[Excerpts from a dataset]
= = = = =
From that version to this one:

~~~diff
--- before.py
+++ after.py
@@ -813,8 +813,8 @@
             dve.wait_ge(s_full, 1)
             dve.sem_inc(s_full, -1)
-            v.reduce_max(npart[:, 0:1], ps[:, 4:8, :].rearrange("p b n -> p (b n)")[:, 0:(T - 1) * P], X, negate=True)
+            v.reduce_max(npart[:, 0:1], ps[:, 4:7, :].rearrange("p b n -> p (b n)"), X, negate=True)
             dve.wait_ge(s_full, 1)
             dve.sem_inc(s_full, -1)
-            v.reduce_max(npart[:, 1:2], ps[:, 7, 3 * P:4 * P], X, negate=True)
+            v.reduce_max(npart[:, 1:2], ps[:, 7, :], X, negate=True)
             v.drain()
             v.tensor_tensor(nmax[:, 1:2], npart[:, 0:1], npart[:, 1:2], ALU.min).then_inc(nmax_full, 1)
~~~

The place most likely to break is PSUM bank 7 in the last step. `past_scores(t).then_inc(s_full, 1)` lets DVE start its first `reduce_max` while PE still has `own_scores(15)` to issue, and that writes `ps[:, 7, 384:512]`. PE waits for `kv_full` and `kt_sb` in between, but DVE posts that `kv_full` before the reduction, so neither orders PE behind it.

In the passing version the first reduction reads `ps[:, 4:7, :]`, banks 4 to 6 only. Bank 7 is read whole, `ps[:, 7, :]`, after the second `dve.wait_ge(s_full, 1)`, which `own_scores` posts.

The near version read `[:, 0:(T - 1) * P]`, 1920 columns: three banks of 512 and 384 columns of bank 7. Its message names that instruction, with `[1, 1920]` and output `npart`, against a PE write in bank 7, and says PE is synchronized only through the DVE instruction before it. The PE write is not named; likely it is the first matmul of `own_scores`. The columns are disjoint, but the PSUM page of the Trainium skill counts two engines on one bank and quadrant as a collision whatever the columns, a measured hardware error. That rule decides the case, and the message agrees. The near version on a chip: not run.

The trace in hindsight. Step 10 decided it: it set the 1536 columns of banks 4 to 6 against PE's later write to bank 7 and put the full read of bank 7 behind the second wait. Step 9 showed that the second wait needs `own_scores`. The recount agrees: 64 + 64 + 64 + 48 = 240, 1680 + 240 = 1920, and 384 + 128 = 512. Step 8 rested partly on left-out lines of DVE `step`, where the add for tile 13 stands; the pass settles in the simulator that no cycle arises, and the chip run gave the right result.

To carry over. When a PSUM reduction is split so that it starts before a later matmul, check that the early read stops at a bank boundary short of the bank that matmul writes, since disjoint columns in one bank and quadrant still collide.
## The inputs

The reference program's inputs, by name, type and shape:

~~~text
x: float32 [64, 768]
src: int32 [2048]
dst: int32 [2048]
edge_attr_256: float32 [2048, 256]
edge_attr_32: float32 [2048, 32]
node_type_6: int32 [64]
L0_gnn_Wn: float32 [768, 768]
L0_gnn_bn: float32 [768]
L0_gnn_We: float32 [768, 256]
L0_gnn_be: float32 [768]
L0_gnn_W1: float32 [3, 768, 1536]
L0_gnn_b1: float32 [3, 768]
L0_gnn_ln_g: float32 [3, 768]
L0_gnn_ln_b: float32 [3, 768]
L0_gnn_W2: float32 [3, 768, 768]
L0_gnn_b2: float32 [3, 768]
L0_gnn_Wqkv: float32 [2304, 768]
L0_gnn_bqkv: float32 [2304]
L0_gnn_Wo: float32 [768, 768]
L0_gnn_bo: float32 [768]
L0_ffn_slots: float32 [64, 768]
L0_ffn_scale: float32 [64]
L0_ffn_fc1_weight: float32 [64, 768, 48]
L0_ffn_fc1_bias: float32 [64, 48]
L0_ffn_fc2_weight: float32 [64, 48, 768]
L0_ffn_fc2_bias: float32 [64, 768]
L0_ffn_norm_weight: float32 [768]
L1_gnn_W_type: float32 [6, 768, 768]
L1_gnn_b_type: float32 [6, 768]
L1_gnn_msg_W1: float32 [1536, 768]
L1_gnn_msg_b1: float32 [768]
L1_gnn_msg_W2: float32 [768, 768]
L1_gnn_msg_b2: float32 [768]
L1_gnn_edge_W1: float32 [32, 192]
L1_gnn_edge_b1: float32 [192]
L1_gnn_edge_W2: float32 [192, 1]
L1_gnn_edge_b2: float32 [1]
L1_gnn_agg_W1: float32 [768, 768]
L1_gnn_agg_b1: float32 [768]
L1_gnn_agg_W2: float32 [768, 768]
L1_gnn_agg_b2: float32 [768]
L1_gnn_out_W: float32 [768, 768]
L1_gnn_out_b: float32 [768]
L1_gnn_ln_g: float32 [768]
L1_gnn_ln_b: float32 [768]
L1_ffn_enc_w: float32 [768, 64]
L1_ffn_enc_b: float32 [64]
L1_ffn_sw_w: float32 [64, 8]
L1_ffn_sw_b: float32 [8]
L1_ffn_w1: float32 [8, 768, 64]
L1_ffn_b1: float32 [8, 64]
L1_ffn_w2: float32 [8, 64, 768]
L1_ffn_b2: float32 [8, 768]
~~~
= = = = =
Brief: Restate the entries. Match them exactly.

Result for this exercise:
From that version to this one:

~~~diff
--- before.py
+++ after.py
@@ -813,8 +813,8 @@
             dve.wait_ge(s_full, 1)
             dve.sem_inc(s_full, -1)
-            v.reduce_max(npart[:, 0:1], ps[:, 4:8, :].rearrange("p b n -> p (b n)")[:, 0:(T - 1) * P], X, negate=True)
+            v.reduce_max(npart[:, 0:1], ps[:, 4:7, :].rearrange("p b n -> p (b n)"), X, negate=True)
             dve.wait_ge(s_full, 1)
             dve.sem_inc(s_full, -1)
-            v.reduce_max(npart[:, 1:2], ps[:, 7, 3 * P:4 * P], X, negate=True)
+            v.reduce_max(npart[:, 1:2], ps[:, 7, :], X, negate=True)
             v.drain()
             v.tensor_tensor(nmax[:, 1:2], npart[:, 0:1], npart[:, 1:2], ALU.min).then_inc(nmax_full, 1)
~~~

The place most likely to break is PSUM bank 7 in the last step. `past_scores(t).then_inc(s_full, 1)` lets DVE start its first `reduce_max` while PE still has `own_scores(15)` to issue, and that writes `ps[:, 7, 384:512]`. PE waits for `kv_full` and `kt_sb` in between, but DVE posts that `kv_full` before the reduction, so neither orders PE behind it.

In the passing version the first reduction reads `ps[:, 4:7, :]`, banks 4 to 6 only. Bank 7 is read whole, `ps[:, 7, :]`, after the second `dve.wait_ge(s_full, 1)`, which `own_scores` posts.

The near version read `[:, 0:(T - 1) * P]`, 1920 columns: three banks of 512 and 384 columns of bank 7. Its message names that instruction, with `[1, 1920]` and output `npart`, against a PE write in bank 7, and says PE is synchronized only through the DVE instruction before it. The PE write is not named; likely it is the first matmul of `own_scores`. The columns are disjoint, but the PSUM page of the Trainium skill counts two engines on one bank and quadrant as a collision whatever the columns, a measured hardware error. That rule decides the case, and the message agrees. The near version on a chip: not run.

The trace in hindsight. Step 10 decided it: it set the 1536 columns of banks 4 to 6 against PE's later write to bank 7 and put the full read of bank 7 behind the second wait. Step 9 showed that the second wait needs `own_scores`. The recount agrees: 64 + 64 + 64 + 48 = 240, 1680 + 240 = 1920, and 384 + 128 = 512. Step 8 rested partly on left-out lines of DVE `step`, where the add for tile 13 stands; the pass settles in the simulator that no cycle arises, and the chip run gave the right result.

To carry over. When a PSUM reduction is split so that it starts before a later matmul, check that the early read stops at a bank boundary short of the bank that matmul writes, since disjoint columns in one bank and quadrant still collide.
## The inputs

The reference program's inputs, by name, type and shape:

~~~text
x: float32 [64, 768]
src: int32 [2048]
dst: int32 [2048]
edge_attr_256: float32 [2048, 256]
edge_attr_32: float32 [2048, 32]
node_type_6: int32 [64]
L0_gnn_Wn: float32 [768, 768]
L0_gnn_bn: float32 [768]
L0_gnn_We: float32 [768, 256]
L0_gnn_be: float32 [768]
L0_gnn_W1: float32 [3, 768, 1536]
L0_gnn_b1: float32 [3, 768]
L0_gnn_ln_g: float32 [3, 768]
L0_gnn_ln_b: float32 [3, 768]
L0_gnn_W2: float32 [3, 768, 768]
L0_gnn_b2: float32 [3, 768]
L0_gnn_Wqkv: float32 [2304, 768]
L0_gnn_bqkv: float32 [2304]
L0_gnn_Wo: float32 [768, 768]
L0_gnn_bo: float32 [768]
L0_ffn_slots: float32 [64, 768]
L0_ffn_scale: float32 [64]
L0_ffn_fc1_weight: float32 [64, 768, 48]
L0_ffn_fc1_bias: float32 [64, 48]
L0_ffn_fc2_weight: float32 [64, 48, 768]
L0_ffn_fc2_bias: float32 [64, 768]
L0_ffn_norm_weight: float32 [768]
L1_gnn_W_type: float32 [6, 768, 768]
L1_gnn_b_type: float32 [6, 768]
L1_gnn_msg_W1: float32 [1536, 768]
L1_gnn_msg_b1: float32 [768]
L1_gnn_msg_W2: float32 [768, 768]
L1_gnn_msg_b2: float32 [768]
L1_gnn_edge_W1: float32 [32, 192]
L1_gnn_edge_b1: float32 [192]
L1_gnn_edge_W2: float32 [192, 1]
L1_gnn_edge_b2: float32 [1]
L1_gnn_agg_W1: float32 [768, 768]
L1_gnn_agg_b1: float32 [768]
L1_gnn_agg_W2: float32 [768, 768]
L1_gnn_agg_b2: float32 [768]
L1_gnn_out_W: float32 [768, 768]
L1_gnn_out_b: float32 [768]
L1_gnn_ln_g: float32 [768]
L1_gnn_ln_b: float32 [768]
L1_ffn_enc_w: float32 [768, 64]
L1_ffn_enc_b: float32 [64]
L1_ffn_sw_w: float32 [64, 8]
L1_ffn_sw_b: float32 [8]
L1_ffn_w1: float32 [8, 768, 64]
L1_ffn_b1: float32 [8, 64]
L1_ffn_w2: float32 [8, 64, 768]
L1_ffn_b2: float32 [8, 768]
~~~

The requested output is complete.